Schematic diagram of cycle of enzymatic activity under the control of Grb2 in the absence of extracellular stimulation. (A) FGFR2 (blue) is stabilized in a basally phosphorylated state in the form of a heterotetramer in which a dimer of Grb2 recruits two receptor molecules. In this complex the receptors are able to autophosphorylate the activation loop tyrosines. The partially phosphorylated, nonsignaling state is represented by inclusion of the green circle with dashed border. (B) Active Shp2 is able to dephopshorylate FGFR2. This phosphatase activity is inhibited by Grb2 (red oval) when it is bound to the receptor. (C) Basally activated FGFR2 is able to phosphorylate Shp2 phosphatase (orange).

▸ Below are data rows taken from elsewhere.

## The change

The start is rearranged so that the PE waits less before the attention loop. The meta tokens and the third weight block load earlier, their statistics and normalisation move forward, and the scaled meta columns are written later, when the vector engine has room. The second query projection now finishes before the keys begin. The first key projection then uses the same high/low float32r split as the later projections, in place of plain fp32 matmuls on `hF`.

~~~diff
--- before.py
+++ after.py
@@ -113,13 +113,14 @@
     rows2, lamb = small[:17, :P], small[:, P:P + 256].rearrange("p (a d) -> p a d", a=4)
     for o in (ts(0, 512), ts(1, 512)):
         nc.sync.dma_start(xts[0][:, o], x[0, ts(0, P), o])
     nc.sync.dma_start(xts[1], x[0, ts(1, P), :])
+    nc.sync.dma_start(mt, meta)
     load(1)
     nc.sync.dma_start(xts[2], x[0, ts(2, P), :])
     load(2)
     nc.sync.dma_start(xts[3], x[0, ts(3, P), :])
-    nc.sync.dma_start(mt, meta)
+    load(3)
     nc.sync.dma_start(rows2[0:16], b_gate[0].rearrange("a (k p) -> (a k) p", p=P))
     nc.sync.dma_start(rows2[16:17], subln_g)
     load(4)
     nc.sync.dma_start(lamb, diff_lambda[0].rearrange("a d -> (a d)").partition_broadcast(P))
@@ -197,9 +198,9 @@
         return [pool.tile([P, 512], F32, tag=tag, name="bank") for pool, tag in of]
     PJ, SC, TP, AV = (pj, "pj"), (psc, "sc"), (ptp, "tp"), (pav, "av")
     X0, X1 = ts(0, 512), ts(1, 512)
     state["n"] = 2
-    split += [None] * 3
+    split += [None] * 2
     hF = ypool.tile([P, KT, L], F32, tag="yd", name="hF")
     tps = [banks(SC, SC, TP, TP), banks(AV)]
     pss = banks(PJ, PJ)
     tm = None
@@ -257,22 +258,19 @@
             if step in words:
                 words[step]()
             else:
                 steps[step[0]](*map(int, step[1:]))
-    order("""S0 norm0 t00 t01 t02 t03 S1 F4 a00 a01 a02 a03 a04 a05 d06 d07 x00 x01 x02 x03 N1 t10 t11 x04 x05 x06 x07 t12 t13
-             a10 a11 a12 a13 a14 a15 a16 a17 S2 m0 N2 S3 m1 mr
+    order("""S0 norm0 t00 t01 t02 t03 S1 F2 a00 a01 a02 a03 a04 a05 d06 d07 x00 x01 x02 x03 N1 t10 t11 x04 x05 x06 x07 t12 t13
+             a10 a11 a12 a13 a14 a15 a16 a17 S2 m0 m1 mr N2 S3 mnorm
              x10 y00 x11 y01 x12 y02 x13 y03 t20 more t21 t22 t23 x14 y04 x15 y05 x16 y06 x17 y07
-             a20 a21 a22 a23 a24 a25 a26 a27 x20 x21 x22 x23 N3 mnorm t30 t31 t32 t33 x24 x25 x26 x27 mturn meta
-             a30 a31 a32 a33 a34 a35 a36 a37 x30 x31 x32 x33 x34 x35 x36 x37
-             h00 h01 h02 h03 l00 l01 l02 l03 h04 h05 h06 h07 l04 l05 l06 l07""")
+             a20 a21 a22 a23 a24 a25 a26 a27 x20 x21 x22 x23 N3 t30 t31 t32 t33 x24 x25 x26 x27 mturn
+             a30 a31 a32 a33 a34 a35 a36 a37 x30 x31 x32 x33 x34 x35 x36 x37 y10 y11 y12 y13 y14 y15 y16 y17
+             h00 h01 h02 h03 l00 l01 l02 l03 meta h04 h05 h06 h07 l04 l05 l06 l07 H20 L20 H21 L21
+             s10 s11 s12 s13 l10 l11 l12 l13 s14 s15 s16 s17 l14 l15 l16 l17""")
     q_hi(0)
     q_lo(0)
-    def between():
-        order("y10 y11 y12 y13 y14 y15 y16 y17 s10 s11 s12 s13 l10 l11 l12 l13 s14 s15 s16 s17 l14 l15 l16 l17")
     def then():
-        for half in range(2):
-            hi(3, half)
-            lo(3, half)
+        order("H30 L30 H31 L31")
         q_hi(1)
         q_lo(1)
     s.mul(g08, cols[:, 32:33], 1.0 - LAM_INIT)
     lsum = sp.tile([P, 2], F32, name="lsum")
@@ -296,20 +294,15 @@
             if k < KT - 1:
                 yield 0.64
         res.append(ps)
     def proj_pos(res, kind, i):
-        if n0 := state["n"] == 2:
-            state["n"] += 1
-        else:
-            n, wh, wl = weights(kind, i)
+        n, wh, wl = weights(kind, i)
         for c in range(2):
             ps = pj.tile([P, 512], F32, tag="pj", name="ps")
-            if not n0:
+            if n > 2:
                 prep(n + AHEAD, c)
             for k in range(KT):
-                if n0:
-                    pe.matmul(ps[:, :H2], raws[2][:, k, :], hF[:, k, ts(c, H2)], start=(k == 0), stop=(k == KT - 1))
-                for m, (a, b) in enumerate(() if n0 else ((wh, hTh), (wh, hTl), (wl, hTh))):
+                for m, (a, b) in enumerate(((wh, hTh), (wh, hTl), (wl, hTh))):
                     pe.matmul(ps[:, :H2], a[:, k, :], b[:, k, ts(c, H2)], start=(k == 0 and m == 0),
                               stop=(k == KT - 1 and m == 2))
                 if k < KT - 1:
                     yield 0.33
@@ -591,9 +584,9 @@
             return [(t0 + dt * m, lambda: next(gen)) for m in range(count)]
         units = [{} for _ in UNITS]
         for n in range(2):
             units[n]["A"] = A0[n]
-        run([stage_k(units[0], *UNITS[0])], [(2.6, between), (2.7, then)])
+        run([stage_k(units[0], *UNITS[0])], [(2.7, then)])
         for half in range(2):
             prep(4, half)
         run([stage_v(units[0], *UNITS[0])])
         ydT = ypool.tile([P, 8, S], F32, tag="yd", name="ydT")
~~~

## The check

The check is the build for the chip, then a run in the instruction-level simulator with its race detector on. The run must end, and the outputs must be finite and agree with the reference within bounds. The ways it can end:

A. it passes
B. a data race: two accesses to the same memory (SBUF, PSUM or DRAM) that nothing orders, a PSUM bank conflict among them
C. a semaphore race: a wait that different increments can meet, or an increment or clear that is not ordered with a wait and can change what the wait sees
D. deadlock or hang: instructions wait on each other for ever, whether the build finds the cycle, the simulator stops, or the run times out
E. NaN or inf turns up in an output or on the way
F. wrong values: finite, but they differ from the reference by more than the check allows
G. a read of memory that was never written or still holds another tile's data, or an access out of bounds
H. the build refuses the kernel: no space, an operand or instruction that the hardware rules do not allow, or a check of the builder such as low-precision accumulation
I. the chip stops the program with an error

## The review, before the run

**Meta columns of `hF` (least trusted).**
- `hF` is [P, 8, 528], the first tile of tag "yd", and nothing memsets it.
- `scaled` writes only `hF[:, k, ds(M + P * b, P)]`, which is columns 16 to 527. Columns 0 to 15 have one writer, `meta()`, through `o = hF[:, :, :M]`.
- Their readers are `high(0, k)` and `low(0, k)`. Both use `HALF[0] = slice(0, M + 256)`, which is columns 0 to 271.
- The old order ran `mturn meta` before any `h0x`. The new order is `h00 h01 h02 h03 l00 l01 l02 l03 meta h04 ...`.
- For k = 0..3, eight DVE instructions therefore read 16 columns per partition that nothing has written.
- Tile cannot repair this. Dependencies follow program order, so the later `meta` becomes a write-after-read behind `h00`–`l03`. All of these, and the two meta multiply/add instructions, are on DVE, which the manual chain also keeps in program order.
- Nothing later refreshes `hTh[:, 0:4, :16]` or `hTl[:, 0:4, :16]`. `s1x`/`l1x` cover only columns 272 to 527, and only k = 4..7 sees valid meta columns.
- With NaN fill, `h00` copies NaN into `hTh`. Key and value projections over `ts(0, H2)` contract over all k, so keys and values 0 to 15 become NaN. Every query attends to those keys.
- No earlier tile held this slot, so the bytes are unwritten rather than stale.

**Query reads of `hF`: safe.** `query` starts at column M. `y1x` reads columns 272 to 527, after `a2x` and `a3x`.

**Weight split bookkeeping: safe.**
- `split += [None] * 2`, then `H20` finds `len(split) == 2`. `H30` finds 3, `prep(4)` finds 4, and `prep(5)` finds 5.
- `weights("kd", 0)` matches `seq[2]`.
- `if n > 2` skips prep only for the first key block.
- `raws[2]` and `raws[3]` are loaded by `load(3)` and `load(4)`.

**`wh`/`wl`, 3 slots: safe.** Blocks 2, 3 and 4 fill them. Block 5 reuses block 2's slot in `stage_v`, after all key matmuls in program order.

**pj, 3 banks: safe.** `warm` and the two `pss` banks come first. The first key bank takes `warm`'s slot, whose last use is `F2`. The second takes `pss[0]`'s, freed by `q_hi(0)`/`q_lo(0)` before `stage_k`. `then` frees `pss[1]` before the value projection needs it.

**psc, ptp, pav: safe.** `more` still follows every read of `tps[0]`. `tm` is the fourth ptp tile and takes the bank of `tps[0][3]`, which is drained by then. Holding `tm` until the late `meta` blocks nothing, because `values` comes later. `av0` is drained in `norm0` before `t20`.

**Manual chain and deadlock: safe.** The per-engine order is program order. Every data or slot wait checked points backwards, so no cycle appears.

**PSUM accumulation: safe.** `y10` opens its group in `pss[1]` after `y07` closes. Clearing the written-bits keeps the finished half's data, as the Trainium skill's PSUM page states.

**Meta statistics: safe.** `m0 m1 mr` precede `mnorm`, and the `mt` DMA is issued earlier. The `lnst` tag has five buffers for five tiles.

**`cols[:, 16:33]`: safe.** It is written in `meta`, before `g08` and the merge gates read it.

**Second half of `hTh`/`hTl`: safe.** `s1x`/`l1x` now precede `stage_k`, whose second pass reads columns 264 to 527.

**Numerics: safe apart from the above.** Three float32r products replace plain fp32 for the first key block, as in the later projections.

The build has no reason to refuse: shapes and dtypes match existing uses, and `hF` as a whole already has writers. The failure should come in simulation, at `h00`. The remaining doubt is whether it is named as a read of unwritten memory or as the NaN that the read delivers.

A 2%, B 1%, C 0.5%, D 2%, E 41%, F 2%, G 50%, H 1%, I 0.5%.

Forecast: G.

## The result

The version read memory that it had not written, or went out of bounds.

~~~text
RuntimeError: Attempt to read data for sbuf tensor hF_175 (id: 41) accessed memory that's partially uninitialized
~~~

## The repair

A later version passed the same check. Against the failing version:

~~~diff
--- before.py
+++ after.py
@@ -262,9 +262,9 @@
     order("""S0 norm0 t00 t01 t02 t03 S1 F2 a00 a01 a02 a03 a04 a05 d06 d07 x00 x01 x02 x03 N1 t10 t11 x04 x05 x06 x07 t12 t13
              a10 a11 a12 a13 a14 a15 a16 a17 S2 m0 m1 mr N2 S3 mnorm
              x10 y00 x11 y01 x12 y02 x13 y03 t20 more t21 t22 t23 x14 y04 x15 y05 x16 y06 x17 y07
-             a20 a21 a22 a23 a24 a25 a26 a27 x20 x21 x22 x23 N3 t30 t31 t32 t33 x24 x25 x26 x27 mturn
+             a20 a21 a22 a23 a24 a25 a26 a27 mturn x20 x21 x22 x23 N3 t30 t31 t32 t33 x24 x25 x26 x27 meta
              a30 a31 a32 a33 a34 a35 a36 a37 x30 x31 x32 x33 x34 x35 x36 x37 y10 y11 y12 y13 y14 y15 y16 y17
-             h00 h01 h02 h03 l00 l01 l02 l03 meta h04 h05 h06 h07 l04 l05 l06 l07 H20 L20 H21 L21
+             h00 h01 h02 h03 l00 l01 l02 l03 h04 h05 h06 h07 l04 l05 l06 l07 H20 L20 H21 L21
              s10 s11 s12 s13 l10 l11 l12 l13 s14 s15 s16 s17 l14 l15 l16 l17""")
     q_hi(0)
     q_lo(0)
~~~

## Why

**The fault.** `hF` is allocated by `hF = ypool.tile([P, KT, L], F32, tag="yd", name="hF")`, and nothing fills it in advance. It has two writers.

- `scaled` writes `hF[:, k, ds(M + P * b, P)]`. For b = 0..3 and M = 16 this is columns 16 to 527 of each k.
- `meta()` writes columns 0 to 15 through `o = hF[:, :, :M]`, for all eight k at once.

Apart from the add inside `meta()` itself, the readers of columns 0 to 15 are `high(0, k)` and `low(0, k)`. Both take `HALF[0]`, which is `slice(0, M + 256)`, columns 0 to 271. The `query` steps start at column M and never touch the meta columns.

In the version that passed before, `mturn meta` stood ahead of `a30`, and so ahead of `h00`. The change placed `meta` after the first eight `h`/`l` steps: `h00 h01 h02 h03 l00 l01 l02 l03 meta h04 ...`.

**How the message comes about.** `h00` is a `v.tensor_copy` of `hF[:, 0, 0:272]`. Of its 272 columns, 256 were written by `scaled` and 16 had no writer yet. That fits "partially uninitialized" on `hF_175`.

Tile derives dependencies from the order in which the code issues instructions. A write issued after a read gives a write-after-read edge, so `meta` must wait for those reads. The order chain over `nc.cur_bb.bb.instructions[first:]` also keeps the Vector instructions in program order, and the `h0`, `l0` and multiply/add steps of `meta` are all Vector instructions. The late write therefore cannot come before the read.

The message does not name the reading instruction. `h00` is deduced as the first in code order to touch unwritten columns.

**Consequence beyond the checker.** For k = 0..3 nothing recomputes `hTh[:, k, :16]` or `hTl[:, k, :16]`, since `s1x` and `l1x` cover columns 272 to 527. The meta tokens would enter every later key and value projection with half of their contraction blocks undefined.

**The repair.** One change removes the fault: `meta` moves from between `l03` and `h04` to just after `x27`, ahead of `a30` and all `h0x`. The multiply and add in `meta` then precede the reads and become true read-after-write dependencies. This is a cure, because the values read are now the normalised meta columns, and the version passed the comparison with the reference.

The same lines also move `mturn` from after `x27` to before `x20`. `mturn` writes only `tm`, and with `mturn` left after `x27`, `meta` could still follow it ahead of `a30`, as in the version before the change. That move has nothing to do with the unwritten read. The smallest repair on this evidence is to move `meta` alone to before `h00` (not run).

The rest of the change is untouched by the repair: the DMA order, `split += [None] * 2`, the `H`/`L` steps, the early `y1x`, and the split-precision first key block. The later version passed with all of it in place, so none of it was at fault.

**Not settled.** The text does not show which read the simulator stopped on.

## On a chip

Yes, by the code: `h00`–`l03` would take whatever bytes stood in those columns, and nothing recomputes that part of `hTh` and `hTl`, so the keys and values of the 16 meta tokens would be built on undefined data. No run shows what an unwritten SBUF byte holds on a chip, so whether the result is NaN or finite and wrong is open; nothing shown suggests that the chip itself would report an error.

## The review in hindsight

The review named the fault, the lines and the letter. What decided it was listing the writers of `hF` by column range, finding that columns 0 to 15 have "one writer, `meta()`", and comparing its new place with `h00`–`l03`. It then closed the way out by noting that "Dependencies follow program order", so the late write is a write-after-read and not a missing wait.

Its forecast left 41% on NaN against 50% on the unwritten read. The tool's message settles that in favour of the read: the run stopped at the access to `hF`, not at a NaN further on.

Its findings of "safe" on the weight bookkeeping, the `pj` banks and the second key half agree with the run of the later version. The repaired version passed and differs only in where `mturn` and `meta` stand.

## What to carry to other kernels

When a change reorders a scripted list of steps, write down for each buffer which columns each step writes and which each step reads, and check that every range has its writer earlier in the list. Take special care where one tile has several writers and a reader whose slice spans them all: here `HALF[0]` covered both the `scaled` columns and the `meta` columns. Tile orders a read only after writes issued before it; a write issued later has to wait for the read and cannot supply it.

The phosphorylation of Shp2 is represented by a solid green line. On phosphorylation of Y542 Shp2 is enhanced. This catalytic activity is inhibited in the presence of Grb2 bound to FGFR2. The phosphorylated Shp2 is represented by inclusion of the green circle. (D) Grb2 is phosphorylated by FGFR2. In this phosphorylated state Grb2 is no longer able to bind to the receptor and hence its inhibitory properties are lost. (E) Shp2 is able to dephosphorylate Grb2. This restores the adaptor protein to a state competent of binding FGFR2. Key: straight lines between proteins represent the change from one state of that protein to another. Green lines, phosphorylation. Blue lines, dephosphorylation. Green dashed line, autophosphorylation. Red lines, inhibition. Curved arrows, enzymatic activity, e.g., blue line from Shp2 intercepting dephosphorylation blue line between pFGFR and FGFR indicates that Shp2 is the active enzyme for that change of state.